Positive people are marked by a sense of resilience. They get that from an early age. People who can enter into successful relationships have a confidence about them. They also get that from an early age. People who do not spend their lives repeating patterns of behaviour are relatively free of the need to re-find something that was lost; they have accepted loss, whatever it might be, as part of the human condition and they move on. This too is learned at an early age.
For those people who are unable to live in this way, the fundamental phantasy is at work, strongly tying them to an unyielding and unhelpful set of convictions about themselves. Psychoanalysis does not work by simply telling someone that they must change their beliefs about themselves. Bursztein made the important point last weekend that it works by using the person’s own language to trigger and unlock the old meanings.

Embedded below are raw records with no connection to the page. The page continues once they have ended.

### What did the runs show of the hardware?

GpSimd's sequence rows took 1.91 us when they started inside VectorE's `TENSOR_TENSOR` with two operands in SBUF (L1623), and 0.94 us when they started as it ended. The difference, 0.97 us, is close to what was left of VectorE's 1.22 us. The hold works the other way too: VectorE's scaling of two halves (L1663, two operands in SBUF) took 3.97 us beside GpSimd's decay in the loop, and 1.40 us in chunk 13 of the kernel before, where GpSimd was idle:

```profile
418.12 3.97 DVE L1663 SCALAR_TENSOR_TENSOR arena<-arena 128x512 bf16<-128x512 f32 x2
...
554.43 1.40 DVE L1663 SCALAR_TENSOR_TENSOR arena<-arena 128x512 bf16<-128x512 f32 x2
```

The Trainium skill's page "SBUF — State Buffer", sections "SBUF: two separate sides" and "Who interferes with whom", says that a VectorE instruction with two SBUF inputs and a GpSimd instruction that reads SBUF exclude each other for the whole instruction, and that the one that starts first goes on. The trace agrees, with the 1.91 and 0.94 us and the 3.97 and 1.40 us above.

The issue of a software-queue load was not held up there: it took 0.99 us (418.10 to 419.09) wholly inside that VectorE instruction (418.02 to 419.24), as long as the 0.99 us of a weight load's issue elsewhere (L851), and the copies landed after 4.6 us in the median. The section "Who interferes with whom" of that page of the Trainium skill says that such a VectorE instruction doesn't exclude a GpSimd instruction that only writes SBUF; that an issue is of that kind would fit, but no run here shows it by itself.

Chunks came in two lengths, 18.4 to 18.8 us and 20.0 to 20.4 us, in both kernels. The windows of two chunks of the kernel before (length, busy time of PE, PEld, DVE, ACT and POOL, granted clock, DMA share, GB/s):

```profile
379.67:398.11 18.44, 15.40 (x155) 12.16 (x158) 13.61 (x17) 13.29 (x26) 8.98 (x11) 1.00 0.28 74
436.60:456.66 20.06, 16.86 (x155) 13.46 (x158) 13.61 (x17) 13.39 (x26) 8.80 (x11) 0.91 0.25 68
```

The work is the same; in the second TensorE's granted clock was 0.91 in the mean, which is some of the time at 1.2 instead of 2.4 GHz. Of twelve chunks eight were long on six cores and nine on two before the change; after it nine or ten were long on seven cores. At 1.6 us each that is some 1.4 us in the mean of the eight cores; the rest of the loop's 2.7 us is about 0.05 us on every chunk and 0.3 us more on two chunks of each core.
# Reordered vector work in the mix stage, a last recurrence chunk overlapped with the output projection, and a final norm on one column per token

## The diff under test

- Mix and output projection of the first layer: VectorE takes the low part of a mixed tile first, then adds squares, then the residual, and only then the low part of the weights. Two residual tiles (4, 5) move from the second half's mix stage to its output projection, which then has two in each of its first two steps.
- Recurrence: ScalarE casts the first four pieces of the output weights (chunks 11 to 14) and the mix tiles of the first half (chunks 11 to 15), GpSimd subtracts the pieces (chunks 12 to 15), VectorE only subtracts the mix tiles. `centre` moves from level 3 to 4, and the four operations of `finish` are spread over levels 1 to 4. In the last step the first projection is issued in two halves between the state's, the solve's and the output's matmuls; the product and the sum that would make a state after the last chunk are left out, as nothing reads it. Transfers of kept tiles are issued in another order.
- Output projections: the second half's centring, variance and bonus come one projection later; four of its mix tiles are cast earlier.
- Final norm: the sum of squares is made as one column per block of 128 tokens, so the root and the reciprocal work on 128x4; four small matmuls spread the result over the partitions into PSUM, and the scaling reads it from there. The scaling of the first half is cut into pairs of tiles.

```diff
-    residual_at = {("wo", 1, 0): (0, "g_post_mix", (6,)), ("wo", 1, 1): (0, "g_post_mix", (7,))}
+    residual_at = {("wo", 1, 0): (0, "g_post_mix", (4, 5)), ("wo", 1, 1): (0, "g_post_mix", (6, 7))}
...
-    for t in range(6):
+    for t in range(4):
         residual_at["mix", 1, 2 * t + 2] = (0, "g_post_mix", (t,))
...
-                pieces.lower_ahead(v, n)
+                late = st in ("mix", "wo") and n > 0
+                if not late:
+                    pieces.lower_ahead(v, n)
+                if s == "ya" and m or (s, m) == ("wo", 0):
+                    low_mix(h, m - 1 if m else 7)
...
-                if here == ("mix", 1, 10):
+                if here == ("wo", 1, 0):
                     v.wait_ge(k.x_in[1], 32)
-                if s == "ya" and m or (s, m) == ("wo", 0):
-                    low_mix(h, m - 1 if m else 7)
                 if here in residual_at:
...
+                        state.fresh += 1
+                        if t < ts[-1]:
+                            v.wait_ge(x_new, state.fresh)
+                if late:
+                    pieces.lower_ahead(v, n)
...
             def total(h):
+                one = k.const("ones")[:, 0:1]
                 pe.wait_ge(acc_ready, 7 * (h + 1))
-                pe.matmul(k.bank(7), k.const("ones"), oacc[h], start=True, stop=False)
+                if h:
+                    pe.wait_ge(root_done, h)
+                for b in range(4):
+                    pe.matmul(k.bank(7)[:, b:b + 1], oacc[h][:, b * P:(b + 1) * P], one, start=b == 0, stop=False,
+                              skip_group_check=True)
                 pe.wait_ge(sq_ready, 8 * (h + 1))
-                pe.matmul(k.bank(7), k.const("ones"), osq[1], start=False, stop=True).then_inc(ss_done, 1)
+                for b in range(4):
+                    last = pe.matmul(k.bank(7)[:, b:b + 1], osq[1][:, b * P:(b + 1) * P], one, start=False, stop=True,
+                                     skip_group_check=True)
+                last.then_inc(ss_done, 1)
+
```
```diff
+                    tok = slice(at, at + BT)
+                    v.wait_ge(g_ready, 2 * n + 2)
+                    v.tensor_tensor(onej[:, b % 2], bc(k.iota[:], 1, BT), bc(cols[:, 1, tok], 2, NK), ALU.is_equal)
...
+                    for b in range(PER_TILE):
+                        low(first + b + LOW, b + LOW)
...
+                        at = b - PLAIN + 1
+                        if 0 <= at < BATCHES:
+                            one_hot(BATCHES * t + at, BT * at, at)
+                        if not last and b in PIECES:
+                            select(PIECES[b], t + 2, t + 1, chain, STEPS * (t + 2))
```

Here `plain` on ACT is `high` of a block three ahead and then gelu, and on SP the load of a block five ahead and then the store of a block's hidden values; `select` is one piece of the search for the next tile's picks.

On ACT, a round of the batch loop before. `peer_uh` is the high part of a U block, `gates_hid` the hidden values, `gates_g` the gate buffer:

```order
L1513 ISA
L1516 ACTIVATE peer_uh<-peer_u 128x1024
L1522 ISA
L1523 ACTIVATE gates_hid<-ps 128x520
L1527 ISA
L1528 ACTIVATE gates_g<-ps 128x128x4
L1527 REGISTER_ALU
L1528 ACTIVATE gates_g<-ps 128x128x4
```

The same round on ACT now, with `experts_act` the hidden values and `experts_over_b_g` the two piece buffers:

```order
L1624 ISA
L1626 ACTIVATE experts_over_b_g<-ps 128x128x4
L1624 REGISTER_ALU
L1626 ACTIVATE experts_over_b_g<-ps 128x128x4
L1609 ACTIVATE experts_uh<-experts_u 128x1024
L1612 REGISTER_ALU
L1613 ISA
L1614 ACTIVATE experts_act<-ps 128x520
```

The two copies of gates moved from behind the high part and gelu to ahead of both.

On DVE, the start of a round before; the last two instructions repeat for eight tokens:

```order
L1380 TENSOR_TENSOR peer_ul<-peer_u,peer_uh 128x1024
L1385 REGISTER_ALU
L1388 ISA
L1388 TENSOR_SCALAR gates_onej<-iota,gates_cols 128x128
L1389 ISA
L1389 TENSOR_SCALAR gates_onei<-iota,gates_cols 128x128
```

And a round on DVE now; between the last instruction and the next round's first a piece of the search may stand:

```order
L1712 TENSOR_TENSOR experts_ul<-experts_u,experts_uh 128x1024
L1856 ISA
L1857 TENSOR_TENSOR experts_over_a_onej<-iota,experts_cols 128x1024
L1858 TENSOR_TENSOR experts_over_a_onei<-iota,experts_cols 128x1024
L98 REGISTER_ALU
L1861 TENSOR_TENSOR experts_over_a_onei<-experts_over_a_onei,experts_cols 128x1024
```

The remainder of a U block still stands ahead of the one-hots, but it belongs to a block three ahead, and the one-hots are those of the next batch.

He called this effect, ‘retroaction’. The key to psychoanalysis is retroaction, in a sense. It is not speaking for the sake of speaking. It is the release of new meaning by an effect of going back. In the same way that each sentence we utter is only possible to understand when the last word has been spoken. We understand every sentence in this retro-active way. And so too with the experiences of our lives, like half-finished sentences our experiences are made clearer to us by the act of speaking them out, of finishing them in the dynamic presence of a trained other. And where is this retro-action being directed? Towards the fundamental phantasy, first in establishing what it is and then in allowing the person step away and free themselves from it.
Sometimes this happens without the person even realising it. I have written before about people saying they have no idea how they feel better after therapy but they do. For others it does not happen because they have been unable in their speaking to allow themselves get close to the simple experiences of their lives. By that I mean simply speaking about themselves.
But the act of speaking still remains the great liberator. It is not rocket science. But it is not simple either. It involves a continuous effort to overcome our own resistances to speaking, particularly about ourselves. Yet if we manage to allow ourselves the ultimate freedom, as psychoanalysis requires, to speak about ‘everything and anything’ that comes to mind, without censorship, without editing, then we are half way there.